I saw a number of new hotels, large roads, and expanding businesses while wandering around the Kashmir Valley, all signs of a promising future.

However, it would be an illusion to suggest that everything had returned to normal. Dissatisfaction and alienation are still present in certain people’s minds. Such feelings are also promoted by radical elements.

Terrorists were firing bullets at a member of the Block Development Council and his security personnel outside the municipal office in Sopore, Baramulla district, while I was speaking with Gurupriya on the afternoon of March 29. A Bharatiya Janata Party worker was attacked in Nowgam on April 1, as we were re-entering Srinagar, and one of his security personnel was killed.

Last year, 321 people died in 140 terrorist attacks in Jammu and Kashmir, according to the Institute for Conflict Management. There are 33 civilians, 56 security forces, and 232 terrorists among the victims.It simply proves that the terrorists are suffering the greatest amount of harm in the war on terror. One explanation for the lack of significant disturbances following the repeal of Article 370 is the security forces’ effective working.

Jammu and Kashmir Lieutenant Governor Manoj Sinha understands that in order to bring peace to the Valley, he must first capture the hearts and minds of Kashmiris.

This is why he meets with constituents on specific days of the week.During this meeting, all senior officials are present, and the people’s concerns are immediately resolved. Every panchayat now has a complaint box, and every Wednesday, a Block Day programme is held to solve people’s problems.

Many students have lined up for scholarships as a result of the direct contact. During the previous fiscal year, 800,000 students received scholarships through different programmes. 950,000 applications were submitted until December 2020. This also explains Tausif’s faith in Tangmarg.

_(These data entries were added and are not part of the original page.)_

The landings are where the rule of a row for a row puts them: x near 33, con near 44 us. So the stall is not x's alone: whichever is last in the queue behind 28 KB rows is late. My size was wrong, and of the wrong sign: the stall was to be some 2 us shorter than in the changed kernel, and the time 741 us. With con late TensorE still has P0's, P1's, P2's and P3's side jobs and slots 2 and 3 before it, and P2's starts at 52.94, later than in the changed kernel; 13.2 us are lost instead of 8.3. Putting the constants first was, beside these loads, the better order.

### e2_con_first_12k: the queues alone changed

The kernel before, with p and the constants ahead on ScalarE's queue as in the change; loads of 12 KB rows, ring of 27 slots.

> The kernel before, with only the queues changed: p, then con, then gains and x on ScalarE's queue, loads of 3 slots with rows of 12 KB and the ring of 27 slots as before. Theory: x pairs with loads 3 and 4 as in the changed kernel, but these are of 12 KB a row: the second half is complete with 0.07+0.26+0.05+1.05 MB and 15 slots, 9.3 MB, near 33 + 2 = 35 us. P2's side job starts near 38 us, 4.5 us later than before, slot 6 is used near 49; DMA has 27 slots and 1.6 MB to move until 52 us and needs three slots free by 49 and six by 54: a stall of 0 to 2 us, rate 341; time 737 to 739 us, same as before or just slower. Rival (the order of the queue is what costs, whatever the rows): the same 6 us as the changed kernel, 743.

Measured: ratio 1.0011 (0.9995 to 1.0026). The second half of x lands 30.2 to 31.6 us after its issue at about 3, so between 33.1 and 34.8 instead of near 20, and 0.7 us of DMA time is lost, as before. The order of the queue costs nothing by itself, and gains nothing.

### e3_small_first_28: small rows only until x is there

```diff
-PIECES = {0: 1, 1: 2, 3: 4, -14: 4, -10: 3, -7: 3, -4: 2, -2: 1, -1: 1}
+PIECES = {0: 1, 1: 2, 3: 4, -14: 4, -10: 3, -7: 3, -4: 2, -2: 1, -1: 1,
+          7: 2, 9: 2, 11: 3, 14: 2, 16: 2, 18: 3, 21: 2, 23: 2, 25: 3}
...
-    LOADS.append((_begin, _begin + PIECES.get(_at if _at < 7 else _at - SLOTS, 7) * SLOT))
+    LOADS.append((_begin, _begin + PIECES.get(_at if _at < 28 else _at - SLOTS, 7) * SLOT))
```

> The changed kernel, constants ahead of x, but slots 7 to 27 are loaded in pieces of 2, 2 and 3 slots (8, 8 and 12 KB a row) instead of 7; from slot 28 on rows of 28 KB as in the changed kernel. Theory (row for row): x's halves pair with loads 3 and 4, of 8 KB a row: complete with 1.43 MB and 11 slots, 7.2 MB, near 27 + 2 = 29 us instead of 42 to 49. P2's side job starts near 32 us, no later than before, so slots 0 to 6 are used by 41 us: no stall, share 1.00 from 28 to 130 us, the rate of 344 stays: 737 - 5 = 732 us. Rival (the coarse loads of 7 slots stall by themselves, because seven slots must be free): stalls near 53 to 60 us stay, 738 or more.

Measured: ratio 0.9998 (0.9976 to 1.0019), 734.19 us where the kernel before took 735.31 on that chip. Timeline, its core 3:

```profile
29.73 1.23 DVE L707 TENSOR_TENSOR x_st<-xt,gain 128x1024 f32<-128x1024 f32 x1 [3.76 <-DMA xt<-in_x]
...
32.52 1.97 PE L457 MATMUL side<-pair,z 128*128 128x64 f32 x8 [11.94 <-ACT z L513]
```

A government employee, Mohammad Amin, was overjoyed that the railway project linking Srinagar to Jammu is moving forward quickly. He claims that once the train between Delhi and Srinagar is operational, children will have easier access to higher education and employment opportunities. While money from New Delhi has flowed in the past, he claims that this is the first time it is being used effectively.

Encouraged by the improved infrastructure, a young entrepreneur who returned to Srinagar after completing his MBA course in London has decided to build a hotel.

“People can claim whatever they want, but we are hopeful for the first time in years. Why would I consider such a large investment if I didn’t have confidence?” He went on to say that during the holiday season, almost all of Srinagar’s major hotels are fully booked. He was absolutely right.

Let me return to the original question. Will Kashmir’s dreams, like the famous Chinar, be able to bloom once more this time? This noble expectation, I believe, should not be avoided.